Transforming growth factors-β (TGFβ) are a family of closely related, ubiquitously expressed growth factors with the common properties of induction of growth inhibition and expression of differentiation-related markers in epithelial cells. We investigated the role of TGFβ1 in growth regulation of normal human mammary epithelial cells and in benzo(a)pyrene immortalized sublines further transformed by oncogenes in retroviral vectors. The normal cells were markedly growth inhibited by TGFβ1, produced TGFβ in a latent form, and expressed TGFβ receptors.
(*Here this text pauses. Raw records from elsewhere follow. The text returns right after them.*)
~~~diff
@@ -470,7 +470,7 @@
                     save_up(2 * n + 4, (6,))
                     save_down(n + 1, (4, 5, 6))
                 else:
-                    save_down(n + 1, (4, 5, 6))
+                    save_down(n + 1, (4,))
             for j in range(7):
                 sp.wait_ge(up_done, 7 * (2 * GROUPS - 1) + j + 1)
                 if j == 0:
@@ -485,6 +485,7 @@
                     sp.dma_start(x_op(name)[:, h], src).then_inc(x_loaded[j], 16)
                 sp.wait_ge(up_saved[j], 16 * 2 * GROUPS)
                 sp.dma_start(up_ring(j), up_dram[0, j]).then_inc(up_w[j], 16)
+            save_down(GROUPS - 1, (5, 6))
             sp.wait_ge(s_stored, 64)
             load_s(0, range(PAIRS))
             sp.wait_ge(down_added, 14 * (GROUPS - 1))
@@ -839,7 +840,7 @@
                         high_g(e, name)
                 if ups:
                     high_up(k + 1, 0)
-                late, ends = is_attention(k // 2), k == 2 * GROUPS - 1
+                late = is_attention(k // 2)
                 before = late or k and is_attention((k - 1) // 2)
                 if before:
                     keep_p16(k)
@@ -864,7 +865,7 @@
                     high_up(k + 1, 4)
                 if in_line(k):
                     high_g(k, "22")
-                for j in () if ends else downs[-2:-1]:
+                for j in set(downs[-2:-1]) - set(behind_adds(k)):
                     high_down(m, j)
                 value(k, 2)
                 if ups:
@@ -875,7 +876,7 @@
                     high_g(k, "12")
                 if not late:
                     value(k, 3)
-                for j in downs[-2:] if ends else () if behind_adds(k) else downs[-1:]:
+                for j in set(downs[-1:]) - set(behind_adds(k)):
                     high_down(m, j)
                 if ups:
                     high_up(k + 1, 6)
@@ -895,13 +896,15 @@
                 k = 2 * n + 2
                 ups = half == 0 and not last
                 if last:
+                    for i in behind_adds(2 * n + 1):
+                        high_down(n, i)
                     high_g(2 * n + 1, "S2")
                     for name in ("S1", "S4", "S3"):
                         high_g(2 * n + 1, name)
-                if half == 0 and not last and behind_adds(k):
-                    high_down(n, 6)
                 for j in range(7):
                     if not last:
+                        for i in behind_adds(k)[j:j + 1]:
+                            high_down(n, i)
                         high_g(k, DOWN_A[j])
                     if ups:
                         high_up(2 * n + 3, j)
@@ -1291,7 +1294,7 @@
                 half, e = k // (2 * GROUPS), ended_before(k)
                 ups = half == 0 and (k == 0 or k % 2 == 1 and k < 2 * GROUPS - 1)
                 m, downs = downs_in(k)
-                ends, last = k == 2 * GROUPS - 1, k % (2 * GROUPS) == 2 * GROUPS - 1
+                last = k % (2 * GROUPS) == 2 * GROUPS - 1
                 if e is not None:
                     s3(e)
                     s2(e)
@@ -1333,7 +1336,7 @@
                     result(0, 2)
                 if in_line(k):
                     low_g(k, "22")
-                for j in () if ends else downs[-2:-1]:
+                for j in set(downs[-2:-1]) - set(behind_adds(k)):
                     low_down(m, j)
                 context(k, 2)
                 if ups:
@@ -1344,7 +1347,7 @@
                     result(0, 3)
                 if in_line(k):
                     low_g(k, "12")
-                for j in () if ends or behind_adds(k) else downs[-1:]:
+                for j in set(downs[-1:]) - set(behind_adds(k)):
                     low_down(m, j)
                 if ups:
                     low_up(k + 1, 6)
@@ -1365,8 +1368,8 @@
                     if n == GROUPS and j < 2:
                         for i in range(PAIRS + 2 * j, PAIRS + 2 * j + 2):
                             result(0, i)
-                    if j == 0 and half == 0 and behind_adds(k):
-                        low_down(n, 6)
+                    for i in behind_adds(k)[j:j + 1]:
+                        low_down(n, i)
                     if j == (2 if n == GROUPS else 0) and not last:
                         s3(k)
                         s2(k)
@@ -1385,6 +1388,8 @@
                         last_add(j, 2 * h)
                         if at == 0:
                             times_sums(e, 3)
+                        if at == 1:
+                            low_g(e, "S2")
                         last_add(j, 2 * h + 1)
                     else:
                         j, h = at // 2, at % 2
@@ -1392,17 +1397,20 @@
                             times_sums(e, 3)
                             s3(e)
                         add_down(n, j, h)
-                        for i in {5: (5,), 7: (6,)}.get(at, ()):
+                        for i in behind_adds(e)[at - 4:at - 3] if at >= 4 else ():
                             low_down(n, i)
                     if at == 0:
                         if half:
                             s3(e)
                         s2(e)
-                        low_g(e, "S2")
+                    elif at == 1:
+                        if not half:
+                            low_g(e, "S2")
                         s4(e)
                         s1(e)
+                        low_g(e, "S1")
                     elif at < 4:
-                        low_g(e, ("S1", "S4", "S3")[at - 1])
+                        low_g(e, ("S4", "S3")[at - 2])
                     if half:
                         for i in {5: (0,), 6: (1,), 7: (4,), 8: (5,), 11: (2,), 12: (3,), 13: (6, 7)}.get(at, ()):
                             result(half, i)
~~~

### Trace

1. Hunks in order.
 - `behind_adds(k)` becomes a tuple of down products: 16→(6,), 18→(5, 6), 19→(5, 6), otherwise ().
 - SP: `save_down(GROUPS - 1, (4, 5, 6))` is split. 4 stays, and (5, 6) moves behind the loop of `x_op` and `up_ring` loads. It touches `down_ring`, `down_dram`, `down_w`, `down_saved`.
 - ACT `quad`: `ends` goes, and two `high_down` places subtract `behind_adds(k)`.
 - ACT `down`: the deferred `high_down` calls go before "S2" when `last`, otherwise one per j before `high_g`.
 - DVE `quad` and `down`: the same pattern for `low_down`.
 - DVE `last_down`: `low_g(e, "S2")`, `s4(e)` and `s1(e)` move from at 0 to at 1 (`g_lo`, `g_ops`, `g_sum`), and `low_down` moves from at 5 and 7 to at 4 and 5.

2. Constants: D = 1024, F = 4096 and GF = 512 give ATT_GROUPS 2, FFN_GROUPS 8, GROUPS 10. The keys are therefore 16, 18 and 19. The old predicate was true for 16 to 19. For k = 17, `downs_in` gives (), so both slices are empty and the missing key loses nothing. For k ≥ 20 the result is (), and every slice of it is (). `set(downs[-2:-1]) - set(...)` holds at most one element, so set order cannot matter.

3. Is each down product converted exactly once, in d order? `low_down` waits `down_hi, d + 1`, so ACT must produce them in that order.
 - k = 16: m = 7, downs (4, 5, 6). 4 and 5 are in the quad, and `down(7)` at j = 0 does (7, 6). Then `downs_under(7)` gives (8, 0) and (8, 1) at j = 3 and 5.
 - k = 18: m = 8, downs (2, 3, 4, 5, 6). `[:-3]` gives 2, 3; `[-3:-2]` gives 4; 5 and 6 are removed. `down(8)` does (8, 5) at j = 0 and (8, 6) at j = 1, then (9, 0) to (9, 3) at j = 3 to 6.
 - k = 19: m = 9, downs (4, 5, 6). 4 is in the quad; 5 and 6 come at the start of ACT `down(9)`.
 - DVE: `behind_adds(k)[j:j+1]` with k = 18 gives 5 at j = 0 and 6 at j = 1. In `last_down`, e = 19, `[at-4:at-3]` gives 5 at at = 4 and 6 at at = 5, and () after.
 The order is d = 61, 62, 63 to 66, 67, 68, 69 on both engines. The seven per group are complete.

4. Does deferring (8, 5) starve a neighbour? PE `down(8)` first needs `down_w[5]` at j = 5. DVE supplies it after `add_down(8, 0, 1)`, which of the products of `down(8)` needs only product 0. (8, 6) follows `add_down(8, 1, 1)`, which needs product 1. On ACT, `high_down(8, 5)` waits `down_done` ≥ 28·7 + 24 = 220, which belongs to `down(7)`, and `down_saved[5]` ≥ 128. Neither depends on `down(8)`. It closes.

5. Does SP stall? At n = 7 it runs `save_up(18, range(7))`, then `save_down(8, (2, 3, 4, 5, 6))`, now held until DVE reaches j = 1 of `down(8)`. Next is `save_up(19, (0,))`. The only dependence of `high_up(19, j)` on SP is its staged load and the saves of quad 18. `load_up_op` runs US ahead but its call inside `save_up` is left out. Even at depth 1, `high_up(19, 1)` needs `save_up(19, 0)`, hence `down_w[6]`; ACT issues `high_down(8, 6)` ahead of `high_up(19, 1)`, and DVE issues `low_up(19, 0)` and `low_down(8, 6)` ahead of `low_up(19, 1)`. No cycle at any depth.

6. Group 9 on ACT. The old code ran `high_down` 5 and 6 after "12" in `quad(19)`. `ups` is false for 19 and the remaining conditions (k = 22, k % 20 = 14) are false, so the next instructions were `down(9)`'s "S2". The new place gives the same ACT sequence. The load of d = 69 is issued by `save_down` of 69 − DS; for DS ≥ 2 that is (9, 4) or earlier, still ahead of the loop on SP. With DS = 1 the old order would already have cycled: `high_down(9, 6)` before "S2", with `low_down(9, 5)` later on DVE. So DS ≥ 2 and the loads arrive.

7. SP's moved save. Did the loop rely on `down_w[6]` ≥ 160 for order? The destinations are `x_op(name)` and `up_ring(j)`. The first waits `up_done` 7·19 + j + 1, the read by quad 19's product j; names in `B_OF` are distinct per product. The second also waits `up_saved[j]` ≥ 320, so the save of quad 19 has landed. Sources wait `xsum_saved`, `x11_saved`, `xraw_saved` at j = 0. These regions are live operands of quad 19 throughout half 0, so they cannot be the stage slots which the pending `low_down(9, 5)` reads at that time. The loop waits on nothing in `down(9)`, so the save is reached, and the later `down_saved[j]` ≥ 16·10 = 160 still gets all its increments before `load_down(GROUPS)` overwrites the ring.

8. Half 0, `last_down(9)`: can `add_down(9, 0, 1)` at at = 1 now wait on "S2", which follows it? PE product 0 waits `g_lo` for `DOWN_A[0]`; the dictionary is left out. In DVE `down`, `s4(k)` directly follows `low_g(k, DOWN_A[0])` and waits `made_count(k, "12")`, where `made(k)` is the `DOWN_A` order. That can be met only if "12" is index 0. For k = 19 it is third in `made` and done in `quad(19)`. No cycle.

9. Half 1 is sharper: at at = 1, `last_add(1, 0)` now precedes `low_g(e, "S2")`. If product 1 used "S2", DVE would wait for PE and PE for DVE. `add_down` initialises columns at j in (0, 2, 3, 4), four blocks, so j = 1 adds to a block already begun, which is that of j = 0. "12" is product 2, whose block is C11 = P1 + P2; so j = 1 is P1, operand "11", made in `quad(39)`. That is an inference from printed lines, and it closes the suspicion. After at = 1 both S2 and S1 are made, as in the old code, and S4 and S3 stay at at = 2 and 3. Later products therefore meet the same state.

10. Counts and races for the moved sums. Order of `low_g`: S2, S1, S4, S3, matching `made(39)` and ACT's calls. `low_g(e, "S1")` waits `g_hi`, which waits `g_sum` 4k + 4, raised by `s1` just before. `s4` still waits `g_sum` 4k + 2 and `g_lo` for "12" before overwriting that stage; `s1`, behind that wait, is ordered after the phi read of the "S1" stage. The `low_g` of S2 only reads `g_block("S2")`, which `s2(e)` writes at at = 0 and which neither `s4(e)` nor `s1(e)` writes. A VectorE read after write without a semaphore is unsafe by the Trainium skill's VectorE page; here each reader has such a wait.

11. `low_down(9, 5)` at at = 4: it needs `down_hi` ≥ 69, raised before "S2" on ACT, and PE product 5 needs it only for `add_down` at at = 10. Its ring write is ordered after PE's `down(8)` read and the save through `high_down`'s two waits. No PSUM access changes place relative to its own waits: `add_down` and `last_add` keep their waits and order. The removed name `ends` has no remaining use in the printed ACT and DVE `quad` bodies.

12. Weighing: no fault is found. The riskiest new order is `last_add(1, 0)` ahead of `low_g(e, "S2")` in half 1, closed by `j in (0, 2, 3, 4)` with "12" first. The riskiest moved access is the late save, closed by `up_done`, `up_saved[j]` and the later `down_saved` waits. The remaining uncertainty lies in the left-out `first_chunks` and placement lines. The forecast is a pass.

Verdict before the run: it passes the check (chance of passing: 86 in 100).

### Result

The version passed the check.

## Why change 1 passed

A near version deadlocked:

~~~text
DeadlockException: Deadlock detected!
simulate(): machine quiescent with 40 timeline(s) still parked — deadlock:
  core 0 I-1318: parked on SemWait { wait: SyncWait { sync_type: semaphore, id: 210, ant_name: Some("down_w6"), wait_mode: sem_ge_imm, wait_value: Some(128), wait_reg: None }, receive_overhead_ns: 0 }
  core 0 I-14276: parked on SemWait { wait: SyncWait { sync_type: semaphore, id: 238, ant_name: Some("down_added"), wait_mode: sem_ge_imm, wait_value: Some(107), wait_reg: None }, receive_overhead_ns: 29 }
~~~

In the immortalized cells, both TGFβ-induced growth inhibition and TGFβ receptor binding were reduced. With the single oncogenes v-Ha-ras, v-mos, and SV40 T, growth sensitivity to TGFβ1 increased, but TGFβ production or TGFβ receptor expression was not altered. Transformation to full malignancy by both SV40 T and v-Ha-ras led to escape from growth inhibition by TGFβ under anchorage-independent, but not anchorage-dependent, conditions without affecting TGFβ production or receptor characteristics. Thus, modulation of TGFβ growth responsiveness in these normal and oncogene transformed human mammary epithelial cells apparently occurs at a level distal to TGFβ receptor binding and is not solely correlated to expression of transforming oncogenes. Further, modulation of TGFβ production is not an indicator of malignant transformation in this system.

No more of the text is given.